AGATHONISI & PHARMAKONISI
Agathoni­si (Ancient Tragia) has a more interesting land scape than Arki­: it is higher, deeper and better covered with vegetation. Its colours are intense—the deeply ferrous soil, white rock, and the dark greens of the carob and arbutus trees against an intense blue sea. Because it rises quite high from the water, it has commanding views towards Samos , Mount Mycale and the Meander estuary in Turkey, and towards the long island of Pharmakoni­si. It also has a population just sufficient to give it a strong and appealing sense of individuality as an island. The harbour is of a deep horse-shoe shape, sheltering the neat and attractive port of Aghios Giorgios and a couple of very protected coves with shingle beaches to the west of it—first Spilias, and, slightly further round, Gaidouravlakos. From the latter, a rough foot-path up the stream bed and then the western side of the ravine will lead to Mikro Chorio—as its name implies, the smaller of the two older settlements on the island. This tiny village of mostly abandoned stone houses occupies a hidden and relatively fertile saddle between an escarpment of volcanic rock to the north and the peak crowned by the chapel of Aghios Panteleimon to the south. The few houses still inhabited, grouped around the Platei­a 25 Martiou (which commemorates the independence insurgence of March 1821 against Turkish dominion) are well-kept, surrounded by flowers and whitewashed in a stark contrast with the ruins around. Mikro Chorio is more easily reached in a 15-minute walk up the concrete road from the harbour (800m).
   The steep ascent from the harbour climbs past the church of Aghios Giorgios, divides briefly to accommodate a venerable carob tree, and gains Megalo Chorio at the summit of the ridge. Once again, as at the harbour, a noticeable pride in neatness and orderliness, well-cared for plants and spotless streets, prevails in this tiny community which is the island’s capital. Beyond the small platei­a, at the southeastern end of the village are the joined churches of SS Raphael and John the Theologian. They are new constructions; but visible to the south east on the saddle below, in a stand of eucalyptus trees, is another double church of SS Irini and John the Baptist, where an Early Christian column in the courtyard in front suggests the presence of an earlier place of worship.

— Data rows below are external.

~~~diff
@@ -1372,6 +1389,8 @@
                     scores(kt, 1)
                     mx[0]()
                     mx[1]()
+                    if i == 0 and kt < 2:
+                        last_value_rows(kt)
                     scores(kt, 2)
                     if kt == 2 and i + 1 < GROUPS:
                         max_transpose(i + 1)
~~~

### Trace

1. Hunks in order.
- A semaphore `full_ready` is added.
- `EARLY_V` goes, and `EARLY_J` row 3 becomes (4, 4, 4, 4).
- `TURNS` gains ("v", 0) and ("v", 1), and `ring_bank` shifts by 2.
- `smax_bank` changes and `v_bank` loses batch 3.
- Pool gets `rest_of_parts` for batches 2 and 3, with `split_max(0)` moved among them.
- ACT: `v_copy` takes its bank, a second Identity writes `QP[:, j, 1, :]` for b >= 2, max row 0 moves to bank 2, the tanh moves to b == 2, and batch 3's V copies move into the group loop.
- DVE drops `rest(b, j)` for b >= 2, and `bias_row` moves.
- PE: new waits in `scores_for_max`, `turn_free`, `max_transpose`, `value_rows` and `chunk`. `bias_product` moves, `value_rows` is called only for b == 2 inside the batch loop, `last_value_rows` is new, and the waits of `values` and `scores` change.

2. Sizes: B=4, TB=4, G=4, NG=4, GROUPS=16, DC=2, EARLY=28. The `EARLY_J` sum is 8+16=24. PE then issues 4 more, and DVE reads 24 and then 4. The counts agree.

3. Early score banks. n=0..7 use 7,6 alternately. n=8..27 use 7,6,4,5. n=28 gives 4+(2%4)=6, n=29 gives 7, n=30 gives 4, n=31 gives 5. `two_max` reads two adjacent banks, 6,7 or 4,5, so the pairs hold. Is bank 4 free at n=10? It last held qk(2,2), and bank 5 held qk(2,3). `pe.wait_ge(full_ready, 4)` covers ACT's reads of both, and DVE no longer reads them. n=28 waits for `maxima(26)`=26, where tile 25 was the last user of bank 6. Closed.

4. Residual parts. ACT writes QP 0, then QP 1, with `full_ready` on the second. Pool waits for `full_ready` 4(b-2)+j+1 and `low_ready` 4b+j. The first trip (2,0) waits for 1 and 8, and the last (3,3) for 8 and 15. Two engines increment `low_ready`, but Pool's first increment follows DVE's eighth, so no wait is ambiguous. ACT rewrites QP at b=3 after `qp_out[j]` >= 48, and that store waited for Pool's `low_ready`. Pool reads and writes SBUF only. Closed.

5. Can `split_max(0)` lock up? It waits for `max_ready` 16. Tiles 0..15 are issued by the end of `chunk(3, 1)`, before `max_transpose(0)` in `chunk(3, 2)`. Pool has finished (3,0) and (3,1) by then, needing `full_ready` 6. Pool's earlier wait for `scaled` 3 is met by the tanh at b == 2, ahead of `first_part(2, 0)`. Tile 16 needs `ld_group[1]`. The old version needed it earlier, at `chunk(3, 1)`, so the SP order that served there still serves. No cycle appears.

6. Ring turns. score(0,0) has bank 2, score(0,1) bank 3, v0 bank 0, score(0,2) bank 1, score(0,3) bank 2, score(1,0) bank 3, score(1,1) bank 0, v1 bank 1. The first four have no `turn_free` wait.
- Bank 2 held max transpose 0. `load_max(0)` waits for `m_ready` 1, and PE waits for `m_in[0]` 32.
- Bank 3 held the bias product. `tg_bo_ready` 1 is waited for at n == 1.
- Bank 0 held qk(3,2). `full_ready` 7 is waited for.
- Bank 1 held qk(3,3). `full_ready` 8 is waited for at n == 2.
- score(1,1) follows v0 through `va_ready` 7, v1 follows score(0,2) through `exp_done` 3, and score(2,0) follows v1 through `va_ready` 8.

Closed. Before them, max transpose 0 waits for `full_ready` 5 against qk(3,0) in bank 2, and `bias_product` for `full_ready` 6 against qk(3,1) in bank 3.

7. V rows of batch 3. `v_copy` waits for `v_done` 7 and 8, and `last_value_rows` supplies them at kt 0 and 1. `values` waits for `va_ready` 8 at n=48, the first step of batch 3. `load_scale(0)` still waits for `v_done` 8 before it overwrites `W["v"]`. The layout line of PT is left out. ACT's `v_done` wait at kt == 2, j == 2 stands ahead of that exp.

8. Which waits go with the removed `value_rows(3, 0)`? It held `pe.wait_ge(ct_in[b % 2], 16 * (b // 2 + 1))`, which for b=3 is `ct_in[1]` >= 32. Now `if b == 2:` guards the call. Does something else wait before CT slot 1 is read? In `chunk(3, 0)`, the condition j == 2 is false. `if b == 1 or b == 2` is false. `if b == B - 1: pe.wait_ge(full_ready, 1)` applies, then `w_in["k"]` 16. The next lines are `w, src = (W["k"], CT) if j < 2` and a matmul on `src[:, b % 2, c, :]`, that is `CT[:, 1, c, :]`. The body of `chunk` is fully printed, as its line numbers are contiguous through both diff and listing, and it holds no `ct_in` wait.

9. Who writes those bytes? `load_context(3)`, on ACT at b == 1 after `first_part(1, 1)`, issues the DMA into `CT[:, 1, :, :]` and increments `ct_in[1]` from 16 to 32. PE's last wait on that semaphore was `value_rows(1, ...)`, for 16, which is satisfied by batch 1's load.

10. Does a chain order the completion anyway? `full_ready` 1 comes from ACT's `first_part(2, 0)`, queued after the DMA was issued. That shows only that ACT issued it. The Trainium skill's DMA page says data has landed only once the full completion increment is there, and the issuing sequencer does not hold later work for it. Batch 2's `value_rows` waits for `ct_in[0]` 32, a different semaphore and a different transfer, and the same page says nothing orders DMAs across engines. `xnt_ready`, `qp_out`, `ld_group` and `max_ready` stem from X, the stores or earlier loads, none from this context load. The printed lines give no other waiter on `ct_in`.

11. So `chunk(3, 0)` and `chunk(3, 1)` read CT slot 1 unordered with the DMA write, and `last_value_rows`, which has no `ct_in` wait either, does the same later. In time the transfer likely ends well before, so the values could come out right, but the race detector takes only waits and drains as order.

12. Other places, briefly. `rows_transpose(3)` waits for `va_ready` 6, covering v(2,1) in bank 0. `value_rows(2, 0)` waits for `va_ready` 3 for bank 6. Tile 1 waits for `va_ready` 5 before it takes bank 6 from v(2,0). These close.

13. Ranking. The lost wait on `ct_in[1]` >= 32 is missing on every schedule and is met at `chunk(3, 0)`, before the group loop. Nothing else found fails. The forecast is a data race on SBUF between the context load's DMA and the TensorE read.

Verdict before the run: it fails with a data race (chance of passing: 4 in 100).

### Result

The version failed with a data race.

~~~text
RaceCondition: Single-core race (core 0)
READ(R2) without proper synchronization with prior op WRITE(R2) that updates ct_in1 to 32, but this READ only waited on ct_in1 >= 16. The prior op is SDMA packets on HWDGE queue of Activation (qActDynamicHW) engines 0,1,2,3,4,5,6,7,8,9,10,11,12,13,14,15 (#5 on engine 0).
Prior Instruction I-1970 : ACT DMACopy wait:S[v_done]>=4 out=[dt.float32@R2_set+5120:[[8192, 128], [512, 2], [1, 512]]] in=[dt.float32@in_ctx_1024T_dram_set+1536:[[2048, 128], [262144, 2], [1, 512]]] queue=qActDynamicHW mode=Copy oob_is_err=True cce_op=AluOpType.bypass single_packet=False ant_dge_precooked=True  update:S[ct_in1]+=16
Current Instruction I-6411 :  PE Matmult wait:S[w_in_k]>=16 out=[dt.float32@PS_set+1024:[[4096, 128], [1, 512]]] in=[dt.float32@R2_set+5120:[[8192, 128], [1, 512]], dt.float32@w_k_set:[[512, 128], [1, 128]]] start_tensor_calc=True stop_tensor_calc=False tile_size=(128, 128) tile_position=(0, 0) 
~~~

   The most substantial ancient remains on Agathonisi are to be seen at the island’s eastern end, an hour’s walk from the village along the panoramic road that follows the plateau and then descends through open maquis to the abandoned village of Katholikon. There are clear views across to the Turkish coast at Miletus and Didyma, and south to the island of Pharmakonisi. All that remains at Katholikon is a well-maintained church and a fish farm, floating off-shore in the turquoise lagoon waters between the bay and the islet of Neronisi. The settlement is a point of reference for two important explorations however.

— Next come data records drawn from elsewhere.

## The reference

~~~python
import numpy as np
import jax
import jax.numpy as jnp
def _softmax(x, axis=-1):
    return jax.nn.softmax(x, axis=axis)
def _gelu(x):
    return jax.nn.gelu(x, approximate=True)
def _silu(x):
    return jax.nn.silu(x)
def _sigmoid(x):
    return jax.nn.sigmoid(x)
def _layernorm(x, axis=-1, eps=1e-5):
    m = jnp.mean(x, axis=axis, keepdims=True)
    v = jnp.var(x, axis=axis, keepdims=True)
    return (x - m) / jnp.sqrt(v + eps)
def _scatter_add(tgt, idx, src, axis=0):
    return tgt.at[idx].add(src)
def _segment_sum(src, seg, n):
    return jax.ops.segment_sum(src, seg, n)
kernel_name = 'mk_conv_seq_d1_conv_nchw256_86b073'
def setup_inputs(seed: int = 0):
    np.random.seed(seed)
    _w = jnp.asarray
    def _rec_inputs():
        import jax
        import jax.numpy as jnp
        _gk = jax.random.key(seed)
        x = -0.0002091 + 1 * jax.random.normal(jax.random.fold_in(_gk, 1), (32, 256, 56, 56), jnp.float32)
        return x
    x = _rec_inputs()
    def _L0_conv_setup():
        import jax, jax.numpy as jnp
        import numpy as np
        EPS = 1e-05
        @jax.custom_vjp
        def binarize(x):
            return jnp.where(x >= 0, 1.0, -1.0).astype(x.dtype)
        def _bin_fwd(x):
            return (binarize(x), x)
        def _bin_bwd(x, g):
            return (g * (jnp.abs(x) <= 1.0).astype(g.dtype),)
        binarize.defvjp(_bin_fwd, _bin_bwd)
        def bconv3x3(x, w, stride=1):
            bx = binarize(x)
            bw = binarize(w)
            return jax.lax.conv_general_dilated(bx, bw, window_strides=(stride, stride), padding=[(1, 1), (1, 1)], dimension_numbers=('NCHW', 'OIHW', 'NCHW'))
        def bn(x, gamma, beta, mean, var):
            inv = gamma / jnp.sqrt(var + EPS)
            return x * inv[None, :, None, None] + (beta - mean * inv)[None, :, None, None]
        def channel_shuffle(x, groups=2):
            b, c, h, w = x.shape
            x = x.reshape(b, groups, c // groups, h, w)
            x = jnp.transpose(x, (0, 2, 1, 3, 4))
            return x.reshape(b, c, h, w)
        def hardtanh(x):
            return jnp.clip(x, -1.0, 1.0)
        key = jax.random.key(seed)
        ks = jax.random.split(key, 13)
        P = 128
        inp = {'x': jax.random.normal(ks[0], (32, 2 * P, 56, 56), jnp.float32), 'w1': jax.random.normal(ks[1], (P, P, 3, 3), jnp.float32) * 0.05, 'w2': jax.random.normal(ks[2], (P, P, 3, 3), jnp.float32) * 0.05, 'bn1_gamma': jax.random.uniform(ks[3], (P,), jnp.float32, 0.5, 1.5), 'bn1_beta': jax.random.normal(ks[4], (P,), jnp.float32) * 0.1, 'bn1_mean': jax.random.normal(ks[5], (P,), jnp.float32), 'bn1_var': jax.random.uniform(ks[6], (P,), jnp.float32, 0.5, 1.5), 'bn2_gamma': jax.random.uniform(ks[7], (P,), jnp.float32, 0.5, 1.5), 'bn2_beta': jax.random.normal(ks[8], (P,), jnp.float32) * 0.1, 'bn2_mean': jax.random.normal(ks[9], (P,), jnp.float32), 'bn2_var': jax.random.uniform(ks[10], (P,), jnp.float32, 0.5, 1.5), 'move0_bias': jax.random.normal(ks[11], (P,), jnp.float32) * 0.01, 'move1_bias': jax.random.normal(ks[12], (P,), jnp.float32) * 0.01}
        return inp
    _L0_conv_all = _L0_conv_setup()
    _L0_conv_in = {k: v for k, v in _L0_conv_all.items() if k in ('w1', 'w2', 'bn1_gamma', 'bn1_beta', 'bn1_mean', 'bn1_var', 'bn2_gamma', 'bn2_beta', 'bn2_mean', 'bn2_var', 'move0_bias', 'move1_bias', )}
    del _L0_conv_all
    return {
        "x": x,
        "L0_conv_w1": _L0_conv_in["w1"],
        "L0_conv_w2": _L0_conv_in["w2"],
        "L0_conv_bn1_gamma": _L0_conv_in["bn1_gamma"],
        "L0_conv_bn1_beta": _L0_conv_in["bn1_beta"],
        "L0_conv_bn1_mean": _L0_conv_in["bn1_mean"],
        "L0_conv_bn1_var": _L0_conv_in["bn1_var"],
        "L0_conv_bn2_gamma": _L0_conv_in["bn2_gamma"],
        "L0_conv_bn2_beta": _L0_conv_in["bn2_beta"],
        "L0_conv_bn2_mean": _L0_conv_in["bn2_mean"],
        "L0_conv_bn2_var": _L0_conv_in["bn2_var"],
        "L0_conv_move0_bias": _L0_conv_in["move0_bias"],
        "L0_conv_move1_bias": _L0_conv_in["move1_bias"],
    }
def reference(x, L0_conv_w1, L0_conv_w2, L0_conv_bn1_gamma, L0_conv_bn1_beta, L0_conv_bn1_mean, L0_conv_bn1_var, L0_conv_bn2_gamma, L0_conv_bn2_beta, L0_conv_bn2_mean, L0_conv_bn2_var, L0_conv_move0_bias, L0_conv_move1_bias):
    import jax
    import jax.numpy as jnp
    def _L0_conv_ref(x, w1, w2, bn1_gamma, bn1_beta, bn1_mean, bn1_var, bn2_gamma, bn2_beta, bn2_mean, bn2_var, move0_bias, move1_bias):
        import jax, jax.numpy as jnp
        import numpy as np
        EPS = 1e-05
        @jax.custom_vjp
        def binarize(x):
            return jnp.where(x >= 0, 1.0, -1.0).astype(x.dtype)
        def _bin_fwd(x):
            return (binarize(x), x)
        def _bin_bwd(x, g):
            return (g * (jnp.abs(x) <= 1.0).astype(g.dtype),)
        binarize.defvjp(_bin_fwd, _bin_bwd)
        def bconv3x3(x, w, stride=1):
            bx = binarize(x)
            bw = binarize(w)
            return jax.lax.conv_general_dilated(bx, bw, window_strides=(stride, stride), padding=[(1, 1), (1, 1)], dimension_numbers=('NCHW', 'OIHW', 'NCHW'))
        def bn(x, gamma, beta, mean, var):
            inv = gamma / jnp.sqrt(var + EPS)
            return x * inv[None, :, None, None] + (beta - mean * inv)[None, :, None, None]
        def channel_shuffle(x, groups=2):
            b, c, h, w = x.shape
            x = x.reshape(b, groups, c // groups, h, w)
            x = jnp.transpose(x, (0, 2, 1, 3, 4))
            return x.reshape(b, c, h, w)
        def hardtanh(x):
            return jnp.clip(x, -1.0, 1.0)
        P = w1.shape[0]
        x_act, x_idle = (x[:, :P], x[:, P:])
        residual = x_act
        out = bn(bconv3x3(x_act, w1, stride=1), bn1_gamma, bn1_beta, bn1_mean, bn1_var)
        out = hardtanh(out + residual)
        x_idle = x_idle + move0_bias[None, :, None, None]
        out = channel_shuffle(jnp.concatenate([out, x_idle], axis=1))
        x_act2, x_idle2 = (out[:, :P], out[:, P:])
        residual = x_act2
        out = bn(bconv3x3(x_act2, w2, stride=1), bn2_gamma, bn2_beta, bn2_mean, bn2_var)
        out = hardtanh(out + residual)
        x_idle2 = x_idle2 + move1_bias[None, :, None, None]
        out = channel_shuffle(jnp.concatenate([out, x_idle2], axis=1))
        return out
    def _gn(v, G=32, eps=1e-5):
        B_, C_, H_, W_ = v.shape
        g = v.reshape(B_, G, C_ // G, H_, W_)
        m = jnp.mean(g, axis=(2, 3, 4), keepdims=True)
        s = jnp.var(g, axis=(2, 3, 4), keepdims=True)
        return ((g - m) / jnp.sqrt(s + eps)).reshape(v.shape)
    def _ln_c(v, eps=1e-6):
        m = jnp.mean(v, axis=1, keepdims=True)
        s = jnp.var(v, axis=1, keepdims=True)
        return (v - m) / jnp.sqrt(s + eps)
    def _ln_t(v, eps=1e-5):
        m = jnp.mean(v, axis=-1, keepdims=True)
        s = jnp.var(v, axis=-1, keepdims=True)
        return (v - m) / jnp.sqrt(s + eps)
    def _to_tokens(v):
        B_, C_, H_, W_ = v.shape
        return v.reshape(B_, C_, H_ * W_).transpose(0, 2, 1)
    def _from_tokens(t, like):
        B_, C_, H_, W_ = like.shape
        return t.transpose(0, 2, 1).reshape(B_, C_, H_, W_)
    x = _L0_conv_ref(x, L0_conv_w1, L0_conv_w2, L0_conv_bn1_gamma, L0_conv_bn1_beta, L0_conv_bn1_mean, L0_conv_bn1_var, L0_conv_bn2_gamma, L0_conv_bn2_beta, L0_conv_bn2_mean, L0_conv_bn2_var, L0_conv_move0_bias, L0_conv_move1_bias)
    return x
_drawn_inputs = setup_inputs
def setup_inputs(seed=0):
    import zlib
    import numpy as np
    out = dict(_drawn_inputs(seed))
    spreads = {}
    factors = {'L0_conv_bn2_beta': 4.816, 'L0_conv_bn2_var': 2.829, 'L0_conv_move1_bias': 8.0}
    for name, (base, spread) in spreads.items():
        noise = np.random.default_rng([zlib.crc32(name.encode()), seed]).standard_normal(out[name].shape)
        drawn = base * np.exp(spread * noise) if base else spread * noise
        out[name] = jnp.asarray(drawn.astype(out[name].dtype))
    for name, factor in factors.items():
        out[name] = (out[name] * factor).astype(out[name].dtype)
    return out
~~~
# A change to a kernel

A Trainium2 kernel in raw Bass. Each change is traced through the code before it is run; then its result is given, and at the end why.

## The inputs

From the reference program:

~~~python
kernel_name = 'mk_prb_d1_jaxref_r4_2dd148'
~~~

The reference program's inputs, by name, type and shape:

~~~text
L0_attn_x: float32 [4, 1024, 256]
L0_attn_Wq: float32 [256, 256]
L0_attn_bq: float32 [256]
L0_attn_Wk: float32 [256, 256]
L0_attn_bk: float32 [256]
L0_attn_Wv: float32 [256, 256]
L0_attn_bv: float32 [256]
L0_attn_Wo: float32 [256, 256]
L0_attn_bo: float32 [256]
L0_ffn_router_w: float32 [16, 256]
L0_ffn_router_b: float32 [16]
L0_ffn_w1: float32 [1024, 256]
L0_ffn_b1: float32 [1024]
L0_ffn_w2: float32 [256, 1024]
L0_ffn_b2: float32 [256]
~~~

*From Katholikon itself a track leads back west to the north coast (which can also be reached from below the island’s heliport to the east of the village). A spit of land, projecting from the north coast, encloses a natural harbour and protects it from the north wind: here, at Kastraki, archaeological digs are currently revealing the presence of a sizeable Hellenistic and Roman port installation and fortified enceinte.

*From the junction just above Katholikon, a clear track continues south beside a deep, sheltered inlet into the eastern promontory of the island, as far as the whitewashed chapel of Aghios Nikolaos clearly visible on the hillside. At this point a particularly fer tile band of soil crosses the saddle of the promontory from southwest to northeast; on its slopes are the grand ruins of an early, vaulted structure referred to simply as the *‘Tholoi’—the ‘vaults’ or ‘domes’— for want of any more specific sense of what these buildings actually are. Three contiguous chambers of considerable size, with another transverse chamber, with their vaults mostly whole and solid, stand in an enclosure made of blind and open stone arches. The stone—which was quarried from a spot still visible below the chapel of Aghios Nikolaos—is bound with mortar and raised, in some stretches, in alternating courses of square and flat stones, reminiscent of Early Byzantine constructional technique. The date and purpose of this complex still remain unresolved, with suggested solutions ranging widely from Late Roman baths to a Venetian manor-house of the 17th century. Baths seem unlikely since there is no evidence of waterproof plaster or hypocaust system; the building technique would also suggest a probable date of around the 5th or 6th centuries ad. Anything later— in the seven centuries of insecurity and piracy that followed the 6th century—would be unlikely given such a vulnerable position. Clearly neither religious nor residential in purpose, it is most likely that this was a complex of granaries and storage chambers—a hypothesis given added support by the fertility of the land around, the proximity to inlets from the sea for loading and transportation, and the presence to this day of stone threshing-floors nearby.

Agathonisi Island is part of the Dodecanese Island Group, Greece.